(INFORMATION GIVEN):
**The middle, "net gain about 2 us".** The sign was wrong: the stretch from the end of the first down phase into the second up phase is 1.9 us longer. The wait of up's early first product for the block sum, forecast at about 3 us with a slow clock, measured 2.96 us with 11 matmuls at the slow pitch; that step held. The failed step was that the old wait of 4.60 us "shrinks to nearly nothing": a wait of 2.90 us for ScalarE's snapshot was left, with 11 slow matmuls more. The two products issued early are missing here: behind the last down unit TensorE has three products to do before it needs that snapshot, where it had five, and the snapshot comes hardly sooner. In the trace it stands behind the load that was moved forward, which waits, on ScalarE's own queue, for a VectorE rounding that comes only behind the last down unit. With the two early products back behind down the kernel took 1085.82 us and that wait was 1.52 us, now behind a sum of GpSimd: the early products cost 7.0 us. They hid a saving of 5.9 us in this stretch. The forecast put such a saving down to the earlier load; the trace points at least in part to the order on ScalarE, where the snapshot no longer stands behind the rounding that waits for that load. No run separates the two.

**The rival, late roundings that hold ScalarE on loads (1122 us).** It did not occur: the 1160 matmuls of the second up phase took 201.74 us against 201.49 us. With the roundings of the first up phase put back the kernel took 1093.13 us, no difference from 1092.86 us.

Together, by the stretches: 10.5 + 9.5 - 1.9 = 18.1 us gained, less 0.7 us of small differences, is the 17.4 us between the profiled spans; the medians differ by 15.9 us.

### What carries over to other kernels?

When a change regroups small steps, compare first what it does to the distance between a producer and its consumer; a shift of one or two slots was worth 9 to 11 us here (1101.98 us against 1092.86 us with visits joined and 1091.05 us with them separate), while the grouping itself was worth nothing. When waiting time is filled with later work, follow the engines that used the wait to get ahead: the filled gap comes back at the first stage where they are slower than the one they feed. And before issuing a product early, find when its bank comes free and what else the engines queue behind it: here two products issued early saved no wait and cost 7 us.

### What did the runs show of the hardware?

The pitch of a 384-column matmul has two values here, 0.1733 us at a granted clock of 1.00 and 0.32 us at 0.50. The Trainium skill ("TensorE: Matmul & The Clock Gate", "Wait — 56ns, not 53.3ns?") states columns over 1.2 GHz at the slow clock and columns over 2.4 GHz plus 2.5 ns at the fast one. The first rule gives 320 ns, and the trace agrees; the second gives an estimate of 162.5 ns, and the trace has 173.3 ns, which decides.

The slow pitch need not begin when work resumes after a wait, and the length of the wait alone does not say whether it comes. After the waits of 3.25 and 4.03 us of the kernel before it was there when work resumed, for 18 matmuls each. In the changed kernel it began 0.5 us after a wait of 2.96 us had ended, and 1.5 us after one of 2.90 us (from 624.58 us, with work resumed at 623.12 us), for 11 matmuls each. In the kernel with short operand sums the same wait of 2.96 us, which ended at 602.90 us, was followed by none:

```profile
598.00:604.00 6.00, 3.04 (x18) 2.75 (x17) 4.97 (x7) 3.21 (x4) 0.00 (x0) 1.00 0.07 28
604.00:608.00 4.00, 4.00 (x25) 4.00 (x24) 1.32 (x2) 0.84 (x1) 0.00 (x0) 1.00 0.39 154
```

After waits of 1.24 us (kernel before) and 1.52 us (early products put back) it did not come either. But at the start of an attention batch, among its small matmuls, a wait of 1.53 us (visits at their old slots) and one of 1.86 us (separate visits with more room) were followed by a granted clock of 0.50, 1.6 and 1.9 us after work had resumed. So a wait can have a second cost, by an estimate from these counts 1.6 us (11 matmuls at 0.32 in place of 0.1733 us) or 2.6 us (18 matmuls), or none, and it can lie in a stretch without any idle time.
---
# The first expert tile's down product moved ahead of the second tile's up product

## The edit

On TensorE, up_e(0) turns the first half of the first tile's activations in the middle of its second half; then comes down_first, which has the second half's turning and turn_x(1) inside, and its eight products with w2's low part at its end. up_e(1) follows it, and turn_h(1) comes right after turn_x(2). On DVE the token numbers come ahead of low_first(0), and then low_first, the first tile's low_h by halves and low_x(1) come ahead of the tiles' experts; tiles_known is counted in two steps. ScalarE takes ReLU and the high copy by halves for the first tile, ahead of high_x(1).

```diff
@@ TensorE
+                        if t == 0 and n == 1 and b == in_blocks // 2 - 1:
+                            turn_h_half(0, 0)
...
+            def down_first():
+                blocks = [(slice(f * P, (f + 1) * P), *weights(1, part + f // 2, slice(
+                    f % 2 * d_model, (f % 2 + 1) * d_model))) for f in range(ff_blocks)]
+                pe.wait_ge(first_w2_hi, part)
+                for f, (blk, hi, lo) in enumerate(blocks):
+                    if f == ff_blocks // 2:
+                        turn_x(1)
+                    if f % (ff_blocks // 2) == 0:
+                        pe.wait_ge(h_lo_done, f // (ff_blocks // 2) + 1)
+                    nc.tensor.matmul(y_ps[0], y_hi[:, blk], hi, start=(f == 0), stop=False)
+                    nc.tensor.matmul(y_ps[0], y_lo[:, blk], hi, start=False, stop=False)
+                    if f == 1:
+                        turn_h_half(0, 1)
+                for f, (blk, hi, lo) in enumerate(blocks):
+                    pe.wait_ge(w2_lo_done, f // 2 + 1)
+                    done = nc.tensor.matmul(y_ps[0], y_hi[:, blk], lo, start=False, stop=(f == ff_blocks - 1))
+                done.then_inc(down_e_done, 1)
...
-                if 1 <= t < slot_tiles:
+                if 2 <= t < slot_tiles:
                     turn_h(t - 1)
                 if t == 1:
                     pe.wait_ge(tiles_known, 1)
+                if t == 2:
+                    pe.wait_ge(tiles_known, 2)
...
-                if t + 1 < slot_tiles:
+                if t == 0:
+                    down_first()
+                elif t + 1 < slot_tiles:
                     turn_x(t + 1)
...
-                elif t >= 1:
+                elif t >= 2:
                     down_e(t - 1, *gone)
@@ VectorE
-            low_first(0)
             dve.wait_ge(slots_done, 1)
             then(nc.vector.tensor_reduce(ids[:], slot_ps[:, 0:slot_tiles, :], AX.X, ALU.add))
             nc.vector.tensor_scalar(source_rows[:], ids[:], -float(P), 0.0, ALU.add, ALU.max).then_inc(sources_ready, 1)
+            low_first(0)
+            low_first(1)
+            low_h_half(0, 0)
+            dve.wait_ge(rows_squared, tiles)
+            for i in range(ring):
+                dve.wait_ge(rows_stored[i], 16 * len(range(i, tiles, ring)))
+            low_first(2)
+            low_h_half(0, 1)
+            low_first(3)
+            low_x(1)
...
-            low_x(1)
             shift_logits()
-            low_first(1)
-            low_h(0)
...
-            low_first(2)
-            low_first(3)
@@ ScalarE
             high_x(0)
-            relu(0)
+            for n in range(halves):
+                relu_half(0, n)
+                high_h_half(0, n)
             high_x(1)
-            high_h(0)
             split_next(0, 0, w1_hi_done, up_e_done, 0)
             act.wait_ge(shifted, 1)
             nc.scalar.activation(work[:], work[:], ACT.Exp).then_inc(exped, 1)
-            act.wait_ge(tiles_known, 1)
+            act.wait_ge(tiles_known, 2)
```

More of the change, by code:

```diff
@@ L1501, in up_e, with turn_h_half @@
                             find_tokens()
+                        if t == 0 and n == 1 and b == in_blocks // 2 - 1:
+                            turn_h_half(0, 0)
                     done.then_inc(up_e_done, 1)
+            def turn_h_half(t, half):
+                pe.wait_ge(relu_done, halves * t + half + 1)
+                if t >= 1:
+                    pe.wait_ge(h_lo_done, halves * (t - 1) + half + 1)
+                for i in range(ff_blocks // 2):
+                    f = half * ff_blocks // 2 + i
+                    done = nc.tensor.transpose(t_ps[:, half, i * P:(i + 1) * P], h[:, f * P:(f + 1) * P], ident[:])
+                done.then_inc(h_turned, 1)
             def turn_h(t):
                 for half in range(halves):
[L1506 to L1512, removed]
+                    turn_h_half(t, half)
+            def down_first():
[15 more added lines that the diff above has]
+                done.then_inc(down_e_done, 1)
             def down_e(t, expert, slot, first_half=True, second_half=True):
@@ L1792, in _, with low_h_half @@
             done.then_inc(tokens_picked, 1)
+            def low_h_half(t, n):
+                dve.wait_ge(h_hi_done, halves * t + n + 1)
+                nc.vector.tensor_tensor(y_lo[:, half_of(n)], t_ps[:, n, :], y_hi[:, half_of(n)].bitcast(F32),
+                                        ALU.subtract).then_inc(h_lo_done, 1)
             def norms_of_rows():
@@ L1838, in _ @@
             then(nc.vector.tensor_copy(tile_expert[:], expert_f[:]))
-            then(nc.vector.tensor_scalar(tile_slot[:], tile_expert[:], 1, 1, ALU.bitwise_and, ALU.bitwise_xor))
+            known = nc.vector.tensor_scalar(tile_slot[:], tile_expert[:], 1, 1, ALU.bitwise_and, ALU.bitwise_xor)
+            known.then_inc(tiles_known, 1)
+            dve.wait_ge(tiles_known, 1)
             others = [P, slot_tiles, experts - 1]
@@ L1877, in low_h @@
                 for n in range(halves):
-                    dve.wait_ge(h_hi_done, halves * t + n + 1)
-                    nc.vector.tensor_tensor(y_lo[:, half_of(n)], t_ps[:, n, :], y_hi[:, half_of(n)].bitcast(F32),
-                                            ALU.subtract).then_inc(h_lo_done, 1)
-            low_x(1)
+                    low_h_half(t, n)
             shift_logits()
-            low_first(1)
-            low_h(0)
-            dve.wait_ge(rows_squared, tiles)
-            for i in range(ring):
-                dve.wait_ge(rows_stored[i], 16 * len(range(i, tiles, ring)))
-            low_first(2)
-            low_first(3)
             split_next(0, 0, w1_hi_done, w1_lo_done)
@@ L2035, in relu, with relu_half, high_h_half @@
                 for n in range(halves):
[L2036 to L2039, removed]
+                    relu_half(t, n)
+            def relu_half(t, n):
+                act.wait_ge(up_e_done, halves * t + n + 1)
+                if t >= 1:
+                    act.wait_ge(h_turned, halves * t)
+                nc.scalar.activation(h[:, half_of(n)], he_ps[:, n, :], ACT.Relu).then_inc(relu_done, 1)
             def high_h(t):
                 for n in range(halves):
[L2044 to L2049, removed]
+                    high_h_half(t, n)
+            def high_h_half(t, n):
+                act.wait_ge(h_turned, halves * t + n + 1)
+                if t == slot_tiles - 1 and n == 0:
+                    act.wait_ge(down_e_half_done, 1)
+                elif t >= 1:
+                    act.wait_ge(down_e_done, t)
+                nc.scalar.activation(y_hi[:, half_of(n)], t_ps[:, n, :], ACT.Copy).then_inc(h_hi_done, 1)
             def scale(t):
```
...
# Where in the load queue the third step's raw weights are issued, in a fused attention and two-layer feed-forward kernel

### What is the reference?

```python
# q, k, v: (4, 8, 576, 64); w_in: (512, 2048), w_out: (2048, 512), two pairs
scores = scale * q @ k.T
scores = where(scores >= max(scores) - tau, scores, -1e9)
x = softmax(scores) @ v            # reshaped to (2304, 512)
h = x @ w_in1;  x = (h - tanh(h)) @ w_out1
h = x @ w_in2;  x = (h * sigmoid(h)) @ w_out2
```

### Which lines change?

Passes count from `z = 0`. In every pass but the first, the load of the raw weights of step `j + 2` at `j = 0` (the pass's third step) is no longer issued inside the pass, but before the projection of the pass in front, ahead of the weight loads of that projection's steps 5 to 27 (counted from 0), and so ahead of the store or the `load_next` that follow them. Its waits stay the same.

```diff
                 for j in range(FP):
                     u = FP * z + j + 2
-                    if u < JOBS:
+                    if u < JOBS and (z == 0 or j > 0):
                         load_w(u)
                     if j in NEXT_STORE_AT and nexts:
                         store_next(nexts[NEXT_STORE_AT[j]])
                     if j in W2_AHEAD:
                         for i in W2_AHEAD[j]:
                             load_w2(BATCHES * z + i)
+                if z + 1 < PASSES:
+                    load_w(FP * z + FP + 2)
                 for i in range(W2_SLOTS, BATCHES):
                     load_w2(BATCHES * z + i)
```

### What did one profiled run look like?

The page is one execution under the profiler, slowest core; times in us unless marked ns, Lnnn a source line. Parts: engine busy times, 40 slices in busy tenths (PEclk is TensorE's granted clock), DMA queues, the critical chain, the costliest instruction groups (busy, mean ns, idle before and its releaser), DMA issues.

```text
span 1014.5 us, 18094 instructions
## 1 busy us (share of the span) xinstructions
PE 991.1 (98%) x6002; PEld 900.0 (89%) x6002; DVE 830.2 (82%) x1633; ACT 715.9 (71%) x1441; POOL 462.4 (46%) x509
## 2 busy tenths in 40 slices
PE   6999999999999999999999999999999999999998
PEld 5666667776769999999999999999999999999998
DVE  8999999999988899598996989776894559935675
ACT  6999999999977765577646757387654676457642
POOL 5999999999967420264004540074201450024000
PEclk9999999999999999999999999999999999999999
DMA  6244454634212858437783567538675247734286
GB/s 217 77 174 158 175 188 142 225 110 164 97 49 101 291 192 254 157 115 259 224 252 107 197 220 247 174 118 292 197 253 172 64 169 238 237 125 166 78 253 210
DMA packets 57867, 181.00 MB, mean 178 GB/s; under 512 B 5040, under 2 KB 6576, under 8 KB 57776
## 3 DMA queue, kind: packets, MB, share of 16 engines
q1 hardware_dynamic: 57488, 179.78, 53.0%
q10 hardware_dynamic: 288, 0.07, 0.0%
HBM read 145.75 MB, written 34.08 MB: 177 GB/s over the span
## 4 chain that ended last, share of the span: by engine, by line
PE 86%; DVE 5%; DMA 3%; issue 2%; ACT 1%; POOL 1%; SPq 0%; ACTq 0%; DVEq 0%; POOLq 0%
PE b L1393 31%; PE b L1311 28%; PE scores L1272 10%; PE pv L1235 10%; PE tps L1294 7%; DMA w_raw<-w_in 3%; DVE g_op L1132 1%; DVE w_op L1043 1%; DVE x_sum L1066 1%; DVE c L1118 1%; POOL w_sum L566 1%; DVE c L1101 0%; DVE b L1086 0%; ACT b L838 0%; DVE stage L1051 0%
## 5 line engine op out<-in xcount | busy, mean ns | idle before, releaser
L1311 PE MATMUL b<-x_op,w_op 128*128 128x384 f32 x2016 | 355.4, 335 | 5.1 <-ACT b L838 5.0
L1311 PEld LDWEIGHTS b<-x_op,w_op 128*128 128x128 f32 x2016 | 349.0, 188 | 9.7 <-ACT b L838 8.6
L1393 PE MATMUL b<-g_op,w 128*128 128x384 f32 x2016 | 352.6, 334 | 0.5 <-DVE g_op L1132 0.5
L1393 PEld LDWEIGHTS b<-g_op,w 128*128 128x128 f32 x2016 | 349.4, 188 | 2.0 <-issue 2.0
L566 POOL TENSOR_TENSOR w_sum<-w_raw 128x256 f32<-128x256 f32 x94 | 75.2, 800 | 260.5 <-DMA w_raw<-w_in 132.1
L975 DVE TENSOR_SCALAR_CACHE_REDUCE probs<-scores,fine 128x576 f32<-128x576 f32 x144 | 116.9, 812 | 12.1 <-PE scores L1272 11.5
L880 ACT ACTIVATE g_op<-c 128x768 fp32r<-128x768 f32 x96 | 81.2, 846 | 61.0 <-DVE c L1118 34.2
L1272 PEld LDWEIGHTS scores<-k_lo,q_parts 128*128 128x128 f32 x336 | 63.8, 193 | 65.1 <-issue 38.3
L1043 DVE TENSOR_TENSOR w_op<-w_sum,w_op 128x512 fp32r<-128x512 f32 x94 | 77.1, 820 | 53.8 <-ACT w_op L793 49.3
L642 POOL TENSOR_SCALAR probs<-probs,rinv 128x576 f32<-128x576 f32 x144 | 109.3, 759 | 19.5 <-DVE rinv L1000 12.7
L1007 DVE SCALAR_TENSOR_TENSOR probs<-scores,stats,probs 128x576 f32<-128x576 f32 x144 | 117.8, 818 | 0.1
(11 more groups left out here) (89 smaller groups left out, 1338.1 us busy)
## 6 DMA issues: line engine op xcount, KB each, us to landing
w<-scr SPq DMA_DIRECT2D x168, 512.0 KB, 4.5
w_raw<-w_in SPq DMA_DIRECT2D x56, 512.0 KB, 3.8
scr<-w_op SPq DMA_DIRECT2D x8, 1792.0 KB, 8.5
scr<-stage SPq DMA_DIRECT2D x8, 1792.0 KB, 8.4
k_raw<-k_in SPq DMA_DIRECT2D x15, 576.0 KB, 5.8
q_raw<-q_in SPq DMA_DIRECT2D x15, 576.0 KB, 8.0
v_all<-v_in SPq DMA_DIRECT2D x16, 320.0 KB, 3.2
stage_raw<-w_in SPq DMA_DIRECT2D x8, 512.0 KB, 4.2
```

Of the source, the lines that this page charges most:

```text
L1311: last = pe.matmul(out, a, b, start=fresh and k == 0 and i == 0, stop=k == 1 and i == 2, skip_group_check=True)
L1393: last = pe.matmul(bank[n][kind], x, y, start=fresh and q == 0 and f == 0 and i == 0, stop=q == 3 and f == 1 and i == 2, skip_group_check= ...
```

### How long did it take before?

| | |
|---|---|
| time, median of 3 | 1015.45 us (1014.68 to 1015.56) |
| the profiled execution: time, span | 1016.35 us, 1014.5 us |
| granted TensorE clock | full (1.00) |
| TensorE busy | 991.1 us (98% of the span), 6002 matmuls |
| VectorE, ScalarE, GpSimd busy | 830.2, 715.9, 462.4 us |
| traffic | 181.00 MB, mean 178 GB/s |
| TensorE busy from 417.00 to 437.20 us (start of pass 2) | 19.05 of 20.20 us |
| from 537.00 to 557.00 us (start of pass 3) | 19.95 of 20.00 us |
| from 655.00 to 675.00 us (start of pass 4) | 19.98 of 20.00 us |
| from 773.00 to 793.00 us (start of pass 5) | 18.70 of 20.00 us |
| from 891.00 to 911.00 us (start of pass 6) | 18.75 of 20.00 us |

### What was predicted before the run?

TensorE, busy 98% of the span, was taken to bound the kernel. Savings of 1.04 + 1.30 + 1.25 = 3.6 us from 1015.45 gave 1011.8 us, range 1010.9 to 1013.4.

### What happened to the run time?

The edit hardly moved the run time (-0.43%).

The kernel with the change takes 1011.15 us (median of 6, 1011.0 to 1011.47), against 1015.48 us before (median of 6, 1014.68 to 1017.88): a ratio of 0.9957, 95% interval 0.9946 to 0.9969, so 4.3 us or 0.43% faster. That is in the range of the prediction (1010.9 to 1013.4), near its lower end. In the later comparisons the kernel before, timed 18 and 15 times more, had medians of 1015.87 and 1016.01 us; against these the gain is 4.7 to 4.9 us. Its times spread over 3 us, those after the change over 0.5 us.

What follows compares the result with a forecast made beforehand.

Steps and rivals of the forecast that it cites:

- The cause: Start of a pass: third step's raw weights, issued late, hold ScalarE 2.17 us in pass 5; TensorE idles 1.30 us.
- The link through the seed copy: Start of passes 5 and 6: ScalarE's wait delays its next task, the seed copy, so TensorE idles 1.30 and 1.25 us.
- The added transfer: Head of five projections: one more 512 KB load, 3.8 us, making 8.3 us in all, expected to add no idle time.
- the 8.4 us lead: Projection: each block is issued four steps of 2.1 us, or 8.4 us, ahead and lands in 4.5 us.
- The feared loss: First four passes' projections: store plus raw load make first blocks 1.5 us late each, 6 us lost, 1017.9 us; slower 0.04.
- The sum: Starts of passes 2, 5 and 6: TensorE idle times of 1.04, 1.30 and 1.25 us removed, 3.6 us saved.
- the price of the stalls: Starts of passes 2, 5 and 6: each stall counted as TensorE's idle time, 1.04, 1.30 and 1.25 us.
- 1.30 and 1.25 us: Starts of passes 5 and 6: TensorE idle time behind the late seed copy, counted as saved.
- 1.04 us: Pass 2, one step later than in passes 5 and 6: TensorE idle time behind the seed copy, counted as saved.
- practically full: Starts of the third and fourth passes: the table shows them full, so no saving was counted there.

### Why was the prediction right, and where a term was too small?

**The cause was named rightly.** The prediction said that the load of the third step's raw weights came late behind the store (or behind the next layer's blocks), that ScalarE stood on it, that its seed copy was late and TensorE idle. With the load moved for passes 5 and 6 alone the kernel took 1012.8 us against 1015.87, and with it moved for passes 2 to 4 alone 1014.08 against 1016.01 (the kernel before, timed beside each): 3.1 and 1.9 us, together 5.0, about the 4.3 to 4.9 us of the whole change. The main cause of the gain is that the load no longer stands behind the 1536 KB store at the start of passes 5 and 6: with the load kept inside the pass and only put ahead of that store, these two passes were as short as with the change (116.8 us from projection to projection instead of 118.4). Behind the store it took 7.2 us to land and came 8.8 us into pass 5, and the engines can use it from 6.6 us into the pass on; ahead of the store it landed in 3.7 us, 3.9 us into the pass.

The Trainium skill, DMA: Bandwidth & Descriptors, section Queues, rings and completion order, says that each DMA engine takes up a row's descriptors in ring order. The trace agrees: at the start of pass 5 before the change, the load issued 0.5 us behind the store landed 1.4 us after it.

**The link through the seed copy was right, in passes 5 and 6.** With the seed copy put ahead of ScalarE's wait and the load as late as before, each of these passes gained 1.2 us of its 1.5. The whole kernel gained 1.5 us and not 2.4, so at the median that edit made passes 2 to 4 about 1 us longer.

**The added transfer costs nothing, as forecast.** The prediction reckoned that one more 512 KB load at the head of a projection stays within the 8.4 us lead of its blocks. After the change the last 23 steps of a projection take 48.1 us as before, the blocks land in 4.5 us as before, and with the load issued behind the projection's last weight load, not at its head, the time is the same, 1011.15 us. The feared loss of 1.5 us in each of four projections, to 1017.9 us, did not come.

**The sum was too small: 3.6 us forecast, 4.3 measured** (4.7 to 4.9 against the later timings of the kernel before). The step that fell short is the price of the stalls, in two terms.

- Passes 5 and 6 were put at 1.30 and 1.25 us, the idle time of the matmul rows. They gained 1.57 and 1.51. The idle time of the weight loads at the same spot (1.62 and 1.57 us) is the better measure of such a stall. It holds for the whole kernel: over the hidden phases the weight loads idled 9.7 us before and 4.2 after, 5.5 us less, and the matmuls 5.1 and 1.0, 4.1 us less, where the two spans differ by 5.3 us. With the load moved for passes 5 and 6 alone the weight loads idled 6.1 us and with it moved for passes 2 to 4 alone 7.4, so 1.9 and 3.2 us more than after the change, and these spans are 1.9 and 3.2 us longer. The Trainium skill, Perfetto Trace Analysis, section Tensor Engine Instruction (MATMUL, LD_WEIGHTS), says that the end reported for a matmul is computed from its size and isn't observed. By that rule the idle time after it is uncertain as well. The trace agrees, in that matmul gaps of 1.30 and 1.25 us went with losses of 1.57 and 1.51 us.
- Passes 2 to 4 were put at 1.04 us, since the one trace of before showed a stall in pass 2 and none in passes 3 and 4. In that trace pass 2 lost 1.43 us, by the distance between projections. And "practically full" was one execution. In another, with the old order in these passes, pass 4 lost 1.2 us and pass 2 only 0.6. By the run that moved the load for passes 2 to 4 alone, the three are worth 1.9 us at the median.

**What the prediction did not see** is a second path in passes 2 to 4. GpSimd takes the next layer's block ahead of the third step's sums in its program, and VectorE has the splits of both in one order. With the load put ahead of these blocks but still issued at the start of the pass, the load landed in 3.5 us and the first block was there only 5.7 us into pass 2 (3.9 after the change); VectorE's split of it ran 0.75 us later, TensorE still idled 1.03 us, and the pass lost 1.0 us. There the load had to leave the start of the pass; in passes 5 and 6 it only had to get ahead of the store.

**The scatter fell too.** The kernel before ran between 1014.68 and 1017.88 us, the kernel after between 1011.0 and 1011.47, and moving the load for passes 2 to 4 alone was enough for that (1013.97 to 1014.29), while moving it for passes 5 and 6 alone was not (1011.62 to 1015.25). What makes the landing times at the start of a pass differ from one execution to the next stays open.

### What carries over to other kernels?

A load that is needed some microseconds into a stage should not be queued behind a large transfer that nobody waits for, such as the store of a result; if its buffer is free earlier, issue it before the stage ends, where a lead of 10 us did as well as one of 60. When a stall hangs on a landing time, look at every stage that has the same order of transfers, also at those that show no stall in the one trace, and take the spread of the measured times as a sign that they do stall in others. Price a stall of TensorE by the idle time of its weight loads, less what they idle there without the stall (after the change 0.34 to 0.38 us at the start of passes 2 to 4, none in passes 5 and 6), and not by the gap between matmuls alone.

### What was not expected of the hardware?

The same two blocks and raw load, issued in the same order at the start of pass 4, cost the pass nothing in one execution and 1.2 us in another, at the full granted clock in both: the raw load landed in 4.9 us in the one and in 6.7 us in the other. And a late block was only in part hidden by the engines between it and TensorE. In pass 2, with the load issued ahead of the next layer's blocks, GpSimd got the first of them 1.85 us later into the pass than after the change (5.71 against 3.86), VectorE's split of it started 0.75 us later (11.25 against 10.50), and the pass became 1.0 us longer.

(WORK ORDER): The string "result" may occur in the listing; show every line where it does.

(TASK ANSWER):
What follows compares the result with a forecast made beforehand.
A load that is needed some microseconds into a stage should not be queued behind a large transfer that nobody waits for, such as the store of a result; if its buffer is free earlier, issue it before the stage ends, where a lead of 10 us did as well as one of 60. When a stall hangs on a landing time, look at every stage that has the same order of transfers, also at those that show no stall in the one trace, and take the spread of the measured times as a sign that they do stall in others. Price a stall of TensorE by the idle time of its weight loads, less what they idle there without the stall (after the change 0.34 to 0.38 us at the start of passes 2 to 4, none in passes 5 and 6), and not by the gap between matmuls alone.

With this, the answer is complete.